181話 ミーア・ブランドル・レプラコーンの策略
私には、王女としての立場があるわ。だから、自由に結婚相手を選ぶのは難しいと思うの。だけど、それでも、結ばれたら嬉しい相手はいる。そんな人と結婚するための計画を、私は動かしていた。
きっと、レックス君は苦しむのだと思う。自分のお父さんを殺すんだから。見る限りでは、彼は過ごした時間と共に好意が増えていく人。だから、長い間一緒に居た相手には、どうしても情が湧いてしまうはず。
だけど、レックス君のお父さんは、私の世界には必要ないの。レックス君と不幸な結婚をする未来を作ろうとする人なんて。だから、排除したい。
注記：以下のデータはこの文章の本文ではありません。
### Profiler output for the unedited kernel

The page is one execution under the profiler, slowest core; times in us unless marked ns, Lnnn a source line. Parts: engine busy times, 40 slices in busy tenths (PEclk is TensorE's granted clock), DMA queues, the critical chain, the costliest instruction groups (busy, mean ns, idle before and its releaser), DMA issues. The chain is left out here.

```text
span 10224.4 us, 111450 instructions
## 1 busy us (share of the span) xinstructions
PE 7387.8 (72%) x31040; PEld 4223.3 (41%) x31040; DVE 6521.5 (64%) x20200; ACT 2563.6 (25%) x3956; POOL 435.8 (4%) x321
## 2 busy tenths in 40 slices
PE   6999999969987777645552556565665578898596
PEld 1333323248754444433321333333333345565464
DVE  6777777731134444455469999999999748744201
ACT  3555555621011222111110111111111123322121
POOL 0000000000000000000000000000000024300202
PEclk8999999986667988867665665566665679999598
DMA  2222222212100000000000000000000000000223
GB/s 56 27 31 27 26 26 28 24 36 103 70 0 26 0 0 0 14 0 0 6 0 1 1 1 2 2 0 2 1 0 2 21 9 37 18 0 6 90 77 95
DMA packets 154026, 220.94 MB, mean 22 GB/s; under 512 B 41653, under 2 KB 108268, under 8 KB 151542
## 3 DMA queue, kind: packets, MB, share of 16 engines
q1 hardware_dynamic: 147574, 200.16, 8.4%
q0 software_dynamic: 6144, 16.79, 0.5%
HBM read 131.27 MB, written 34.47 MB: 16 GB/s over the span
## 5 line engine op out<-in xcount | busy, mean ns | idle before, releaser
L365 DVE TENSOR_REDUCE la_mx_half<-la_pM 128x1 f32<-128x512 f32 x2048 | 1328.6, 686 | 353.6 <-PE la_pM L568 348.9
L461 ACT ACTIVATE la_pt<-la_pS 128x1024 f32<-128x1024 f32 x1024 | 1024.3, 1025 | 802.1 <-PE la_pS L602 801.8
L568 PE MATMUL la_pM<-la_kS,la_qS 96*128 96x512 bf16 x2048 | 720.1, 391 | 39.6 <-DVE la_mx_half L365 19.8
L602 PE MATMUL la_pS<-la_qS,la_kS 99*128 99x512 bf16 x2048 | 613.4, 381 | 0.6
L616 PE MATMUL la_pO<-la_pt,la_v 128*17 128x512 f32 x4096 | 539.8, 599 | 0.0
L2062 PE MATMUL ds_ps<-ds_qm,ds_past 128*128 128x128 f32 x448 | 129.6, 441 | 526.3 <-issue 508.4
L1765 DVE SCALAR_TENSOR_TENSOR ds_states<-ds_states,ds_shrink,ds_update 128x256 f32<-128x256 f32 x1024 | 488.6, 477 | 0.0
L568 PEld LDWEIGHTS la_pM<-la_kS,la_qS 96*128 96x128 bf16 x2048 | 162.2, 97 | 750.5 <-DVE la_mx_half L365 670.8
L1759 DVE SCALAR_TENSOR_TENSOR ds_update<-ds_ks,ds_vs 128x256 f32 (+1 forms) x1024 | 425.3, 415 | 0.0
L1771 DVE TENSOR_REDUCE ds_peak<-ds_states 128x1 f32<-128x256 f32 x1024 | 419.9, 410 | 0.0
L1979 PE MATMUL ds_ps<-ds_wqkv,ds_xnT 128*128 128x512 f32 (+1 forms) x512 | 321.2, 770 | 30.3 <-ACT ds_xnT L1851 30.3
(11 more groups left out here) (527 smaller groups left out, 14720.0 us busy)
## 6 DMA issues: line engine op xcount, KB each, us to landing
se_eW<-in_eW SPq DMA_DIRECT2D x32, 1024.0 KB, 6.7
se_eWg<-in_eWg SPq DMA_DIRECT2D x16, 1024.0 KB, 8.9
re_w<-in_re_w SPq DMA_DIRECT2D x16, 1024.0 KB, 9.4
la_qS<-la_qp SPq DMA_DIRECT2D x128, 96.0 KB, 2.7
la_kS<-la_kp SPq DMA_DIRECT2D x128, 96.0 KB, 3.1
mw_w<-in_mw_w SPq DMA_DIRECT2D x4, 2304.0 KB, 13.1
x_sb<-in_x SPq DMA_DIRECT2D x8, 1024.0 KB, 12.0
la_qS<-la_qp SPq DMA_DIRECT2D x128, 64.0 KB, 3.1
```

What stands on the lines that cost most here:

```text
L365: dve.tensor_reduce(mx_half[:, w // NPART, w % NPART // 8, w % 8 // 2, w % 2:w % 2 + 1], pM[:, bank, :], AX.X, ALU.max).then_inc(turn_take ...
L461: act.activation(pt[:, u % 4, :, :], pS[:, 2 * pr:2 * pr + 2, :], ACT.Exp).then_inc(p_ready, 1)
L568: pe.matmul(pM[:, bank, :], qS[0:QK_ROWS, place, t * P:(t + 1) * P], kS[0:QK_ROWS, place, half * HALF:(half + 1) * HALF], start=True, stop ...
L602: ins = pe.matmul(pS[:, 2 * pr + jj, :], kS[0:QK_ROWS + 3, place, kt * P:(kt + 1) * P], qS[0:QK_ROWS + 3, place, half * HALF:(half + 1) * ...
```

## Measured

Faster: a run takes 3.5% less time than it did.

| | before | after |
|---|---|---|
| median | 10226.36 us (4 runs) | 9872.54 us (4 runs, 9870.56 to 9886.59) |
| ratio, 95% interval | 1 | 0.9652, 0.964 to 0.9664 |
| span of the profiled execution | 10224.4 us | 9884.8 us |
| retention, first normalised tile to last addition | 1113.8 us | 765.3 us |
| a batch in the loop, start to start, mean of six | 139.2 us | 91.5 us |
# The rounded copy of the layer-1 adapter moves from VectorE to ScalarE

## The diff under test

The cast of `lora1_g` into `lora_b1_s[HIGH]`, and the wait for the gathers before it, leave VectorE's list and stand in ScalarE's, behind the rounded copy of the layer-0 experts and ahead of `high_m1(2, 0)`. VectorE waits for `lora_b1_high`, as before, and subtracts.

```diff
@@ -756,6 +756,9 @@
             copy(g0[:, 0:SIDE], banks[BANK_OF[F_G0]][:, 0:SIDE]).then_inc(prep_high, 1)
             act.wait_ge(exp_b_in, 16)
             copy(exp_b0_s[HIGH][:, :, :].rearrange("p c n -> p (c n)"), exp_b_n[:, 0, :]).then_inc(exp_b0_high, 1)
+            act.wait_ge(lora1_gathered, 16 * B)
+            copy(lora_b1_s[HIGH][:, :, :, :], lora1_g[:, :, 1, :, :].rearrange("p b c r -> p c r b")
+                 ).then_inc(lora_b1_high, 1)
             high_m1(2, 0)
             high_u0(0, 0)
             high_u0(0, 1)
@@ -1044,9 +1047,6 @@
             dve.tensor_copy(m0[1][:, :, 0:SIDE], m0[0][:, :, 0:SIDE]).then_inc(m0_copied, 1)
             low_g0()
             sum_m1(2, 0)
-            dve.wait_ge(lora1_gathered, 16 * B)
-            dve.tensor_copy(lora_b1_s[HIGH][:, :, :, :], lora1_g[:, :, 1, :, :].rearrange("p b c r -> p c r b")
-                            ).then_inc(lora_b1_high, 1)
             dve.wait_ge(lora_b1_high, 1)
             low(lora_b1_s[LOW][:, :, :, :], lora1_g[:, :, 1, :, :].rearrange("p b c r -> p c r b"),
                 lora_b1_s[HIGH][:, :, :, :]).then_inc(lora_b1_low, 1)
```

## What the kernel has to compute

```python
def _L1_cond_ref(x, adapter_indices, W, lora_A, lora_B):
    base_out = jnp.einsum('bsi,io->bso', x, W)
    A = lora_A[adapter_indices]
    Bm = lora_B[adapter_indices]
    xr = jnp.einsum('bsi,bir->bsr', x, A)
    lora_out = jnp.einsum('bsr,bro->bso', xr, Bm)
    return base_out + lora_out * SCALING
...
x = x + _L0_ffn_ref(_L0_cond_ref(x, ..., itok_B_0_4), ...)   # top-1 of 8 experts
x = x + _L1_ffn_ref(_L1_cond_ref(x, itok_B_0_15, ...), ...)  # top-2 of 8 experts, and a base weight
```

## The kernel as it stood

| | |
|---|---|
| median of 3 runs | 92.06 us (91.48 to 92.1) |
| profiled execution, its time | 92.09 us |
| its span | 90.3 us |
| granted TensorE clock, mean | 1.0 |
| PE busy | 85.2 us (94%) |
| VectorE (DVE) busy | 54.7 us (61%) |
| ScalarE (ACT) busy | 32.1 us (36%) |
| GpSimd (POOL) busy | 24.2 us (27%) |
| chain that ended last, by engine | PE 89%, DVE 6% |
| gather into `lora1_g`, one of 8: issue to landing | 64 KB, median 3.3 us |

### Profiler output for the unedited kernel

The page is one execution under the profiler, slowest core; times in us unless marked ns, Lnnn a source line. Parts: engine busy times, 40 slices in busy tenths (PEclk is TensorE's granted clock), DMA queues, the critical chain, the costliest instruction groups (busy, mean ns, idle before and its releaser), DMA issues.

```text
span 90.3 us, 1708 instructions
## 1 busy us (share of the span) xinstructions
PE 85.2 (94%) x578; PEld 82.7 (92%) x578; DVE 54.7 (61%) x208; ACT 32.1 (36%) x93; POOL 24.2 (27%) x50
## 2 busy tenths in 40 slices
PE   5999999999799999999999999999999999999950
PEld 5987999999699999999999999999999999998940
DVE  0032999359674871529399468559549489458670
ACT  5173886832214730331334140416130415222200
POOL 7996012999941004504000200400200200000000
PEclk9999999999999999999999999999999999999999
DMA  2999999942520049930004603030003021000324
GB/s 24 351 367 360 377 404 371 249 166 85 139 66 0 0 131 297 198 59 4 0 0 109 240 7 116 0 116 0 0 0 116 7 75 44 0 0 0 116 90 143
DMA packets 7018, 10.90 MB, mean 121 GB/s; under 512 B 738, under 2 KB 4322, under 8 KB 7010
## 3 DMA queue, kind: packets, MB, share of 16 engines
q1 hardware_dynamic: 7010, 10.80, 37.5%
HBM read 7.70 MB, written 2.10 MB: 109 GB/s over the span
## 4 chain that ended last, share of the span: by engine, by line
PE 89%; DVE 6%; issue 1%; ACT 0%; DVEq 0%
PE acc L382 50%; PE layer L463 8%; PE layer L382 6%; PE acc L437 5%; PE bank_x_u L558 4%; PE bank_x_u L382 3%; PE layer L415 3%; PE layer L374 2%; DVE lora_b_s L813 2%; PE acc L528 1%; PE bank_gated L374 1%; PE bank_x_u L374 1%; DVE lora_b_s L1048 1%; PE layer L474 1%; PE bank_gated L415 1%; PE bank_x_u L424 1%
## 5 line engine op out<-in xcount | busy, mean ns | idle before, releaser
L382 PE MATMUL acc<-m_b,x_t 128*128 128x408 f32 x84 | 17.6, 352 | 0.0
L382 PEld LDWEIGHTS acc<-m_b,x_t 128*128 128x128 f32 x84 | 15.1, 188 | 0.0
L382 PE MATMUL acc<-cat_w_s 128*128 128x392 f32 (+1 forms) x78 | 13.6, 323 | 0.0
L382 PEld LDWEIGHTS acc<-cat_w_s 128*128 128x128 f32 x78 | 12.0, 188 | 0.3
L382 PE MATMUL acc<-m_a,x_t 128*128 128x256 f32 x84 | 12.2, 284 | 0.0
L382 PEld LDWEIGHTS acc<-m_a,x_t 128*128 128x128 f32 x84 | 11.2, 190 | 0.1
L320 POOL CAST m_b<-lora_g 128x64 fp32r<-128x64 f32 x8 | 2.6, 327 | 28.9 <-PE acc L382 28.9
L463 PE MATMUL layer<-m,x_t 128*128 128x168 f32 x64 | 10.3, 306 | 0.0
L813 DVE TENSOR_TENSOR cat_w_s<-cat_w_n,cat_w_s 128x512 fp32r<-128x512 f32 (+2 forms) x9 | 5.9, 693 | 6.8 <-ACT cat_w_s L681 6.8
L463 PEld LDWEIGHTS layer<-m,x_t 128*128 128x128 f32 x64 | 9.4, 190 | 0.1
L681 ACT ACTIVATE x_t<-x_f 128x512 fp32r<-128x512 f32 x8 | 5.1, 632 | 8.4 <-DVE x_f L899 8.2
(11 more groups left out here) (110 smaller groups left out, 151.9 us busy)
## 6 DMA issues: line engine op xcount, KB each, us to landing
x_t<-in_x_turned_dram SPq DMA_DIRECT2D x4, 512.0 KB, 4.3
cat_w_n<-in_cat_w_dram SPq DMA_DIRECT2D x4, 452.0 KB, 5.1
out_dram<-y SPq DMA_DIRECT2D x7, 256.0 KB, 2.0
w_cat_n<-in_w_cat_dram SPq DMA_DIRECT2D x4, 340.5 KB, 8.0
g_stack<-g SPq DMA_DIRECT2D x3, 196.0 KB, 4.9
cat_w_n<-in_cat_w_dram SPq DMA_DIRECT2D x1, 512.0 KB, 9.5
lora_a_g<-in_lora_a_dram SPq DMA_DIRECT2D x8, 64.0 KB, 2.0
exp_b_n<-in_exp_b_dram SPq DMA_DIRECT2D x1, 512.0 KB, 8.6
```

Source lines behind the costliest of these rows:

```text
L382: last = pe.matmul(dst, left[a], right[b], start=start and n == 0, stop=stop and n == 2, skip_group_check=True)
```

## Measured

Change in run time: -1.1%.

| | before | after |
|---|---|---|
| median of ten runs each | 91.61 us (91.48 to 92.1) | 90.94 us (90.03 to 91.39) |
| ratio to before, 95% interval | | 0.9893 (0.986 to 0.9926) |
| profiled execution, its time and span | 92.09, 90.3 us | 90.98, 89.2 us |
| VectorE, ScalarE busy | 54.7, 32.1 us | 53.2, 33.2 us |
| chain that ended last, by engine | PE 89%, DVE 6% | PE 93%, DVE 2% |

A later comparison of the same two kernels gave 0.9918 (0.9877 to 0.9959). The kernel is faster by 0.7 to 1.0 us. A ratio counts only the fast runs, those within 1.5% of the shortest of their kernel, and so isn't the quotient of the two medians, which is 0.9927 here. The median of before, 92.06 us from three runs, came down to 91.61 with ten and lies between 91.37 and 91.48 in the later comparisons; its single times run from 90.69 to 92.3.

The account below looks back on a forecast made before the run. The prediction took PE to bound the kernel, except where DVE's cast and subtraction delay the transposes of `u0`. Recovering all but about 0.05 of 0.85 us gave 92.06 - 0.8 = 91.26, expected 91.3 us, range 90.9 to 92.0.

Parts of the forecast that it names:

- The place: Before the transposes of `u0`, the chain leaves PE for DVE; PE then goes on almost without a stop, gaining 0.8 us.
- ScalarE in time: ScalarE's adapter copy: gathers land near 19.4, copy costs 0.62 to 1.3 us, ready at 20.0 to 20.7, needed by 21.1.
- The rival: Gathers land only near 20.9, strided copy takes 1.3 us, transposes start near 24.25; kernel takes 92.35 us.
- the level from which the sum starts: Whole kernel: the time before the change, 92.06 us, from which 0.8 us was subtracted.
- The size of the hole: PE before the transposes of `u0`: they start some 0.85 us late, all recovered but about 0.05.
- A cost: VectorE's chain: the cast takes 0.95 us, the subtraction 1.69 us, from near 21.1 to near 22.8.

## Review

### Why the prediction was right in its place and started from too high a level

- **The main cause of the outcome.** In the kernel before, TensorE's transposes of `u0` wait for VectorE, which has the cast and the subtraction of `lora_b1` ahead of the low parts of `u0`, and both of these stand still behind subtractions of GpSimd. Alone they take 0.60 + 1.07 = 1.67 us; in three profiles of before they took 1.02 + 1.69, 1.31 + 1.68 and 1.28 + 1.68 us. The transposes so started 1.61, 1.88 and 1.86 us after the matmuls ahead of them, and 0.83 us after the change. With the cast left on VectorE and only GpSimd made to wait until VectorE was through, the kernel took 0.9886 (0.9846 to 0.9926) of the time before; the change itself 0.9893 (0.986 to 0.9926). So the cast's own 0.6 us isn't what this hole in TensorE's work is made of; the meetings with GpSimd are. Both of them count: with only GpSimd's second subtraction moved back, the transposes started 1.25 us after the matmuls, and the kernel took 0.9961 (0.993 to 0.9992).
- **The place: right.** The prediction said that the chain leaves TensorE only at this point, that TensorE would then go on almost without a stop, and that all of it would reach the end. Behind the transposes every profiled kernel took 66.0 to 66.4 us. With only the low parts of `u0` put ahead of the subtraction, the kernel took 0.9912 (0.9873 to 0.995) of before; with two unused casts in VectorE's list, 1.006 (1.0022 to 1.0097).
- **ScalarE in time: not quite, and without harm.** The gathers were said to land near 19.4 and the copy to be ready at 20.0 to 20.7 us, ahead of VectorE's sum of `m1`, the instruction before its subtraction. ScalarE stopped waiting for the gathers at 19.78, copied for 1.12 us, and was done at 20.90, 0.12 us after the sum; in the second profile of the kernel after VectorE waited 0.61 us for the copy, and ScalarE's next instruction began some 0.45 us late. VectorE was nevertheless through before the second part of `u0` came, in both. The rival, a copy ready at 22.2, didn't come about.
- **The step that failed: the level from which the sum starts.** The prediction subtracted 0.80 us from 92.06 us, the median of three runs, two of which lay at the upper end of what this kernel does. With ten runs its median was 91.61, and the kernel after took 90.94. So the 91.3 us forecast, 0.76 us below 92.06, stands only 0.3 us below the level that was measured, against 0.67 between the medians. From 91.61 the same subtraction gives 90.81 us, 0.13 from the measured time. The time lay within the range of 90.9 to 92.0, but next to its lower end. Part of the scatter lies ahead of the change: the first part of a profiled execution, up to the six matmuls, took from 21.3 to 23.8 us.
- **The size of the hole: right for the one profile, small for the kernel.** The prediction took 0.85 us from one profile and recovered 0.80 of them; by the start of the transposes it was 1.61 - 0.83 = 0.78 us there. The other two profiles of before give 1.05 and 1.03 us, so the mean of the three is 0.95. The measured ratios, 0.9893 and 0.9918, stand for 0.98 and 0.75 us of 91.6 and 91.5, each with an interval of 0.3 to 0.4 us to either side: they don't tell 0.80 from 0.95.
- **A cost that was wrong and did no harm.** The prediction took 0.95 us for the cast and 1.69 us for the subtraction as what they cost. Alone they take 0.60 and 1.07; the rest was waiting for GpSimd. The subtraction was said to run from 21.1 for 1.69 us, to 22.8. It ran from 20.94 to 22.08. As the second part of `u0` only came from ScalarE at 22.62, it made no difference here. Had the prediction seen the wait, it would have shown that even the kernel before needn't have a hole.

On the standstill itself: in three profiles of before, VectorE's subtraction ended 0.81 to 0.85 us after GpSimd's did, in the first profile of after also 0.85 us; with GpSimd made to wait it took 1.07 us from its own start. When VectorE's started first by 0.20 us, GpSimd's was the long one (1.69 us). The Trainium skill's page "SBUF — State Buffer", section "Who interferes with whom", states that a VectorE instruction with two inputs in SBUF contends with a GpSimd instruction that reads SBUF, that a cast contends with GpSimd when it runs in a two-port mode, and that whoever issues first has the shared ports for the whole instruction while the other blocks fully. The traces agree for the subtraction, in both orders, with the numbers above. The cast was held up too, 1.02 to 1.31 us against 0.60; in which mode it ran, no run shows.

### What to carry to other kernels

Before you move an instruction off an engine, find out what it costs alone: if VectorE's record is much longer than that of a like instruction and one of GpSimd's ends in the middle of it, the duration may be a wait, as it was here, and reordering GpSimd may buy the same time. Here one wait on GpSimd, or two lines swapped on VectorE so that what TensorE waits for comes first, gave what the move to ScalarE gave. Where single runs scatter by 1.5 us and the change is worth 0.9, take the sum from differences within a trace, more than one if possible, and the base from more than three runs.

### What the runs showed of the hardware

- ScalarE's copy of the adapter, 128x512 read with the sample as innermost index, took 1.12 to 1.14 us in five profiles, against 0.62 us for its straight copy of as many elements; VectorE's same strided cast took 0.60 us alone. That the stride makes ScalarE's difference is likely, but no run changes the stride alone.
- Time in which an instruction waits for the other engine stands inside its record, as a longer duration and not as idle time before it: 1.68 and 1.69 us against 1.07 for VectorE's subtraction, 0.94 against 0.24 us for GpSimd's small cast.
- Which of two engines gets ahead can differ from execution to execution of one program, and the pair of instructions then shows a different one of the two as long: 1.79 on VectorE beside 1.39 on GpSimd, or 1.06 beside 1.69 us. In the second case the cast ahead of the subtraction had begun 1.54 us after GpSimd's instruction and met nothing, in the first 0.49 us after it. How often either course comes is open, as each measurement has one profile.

それと同時に、レックス君には、私の結婚相手に見合うだけの功績を立ててほしい。その両方を、一度に満たす計画が、思いついてしまったもの。なら、実行するしかないじゃない。
「この書簡を、ホワイト家とグリーン家に届けてくれる?」
「かしこまりました、ミーア様。では、行ってまいります」
まずは、私に近しい家から。レックス君を王家派閥に取り込むメリットを伝えて、その上で、彼を縛り付けるための計画を伝える。そうすることで、少しずつ味方を増やしていこうとしたの。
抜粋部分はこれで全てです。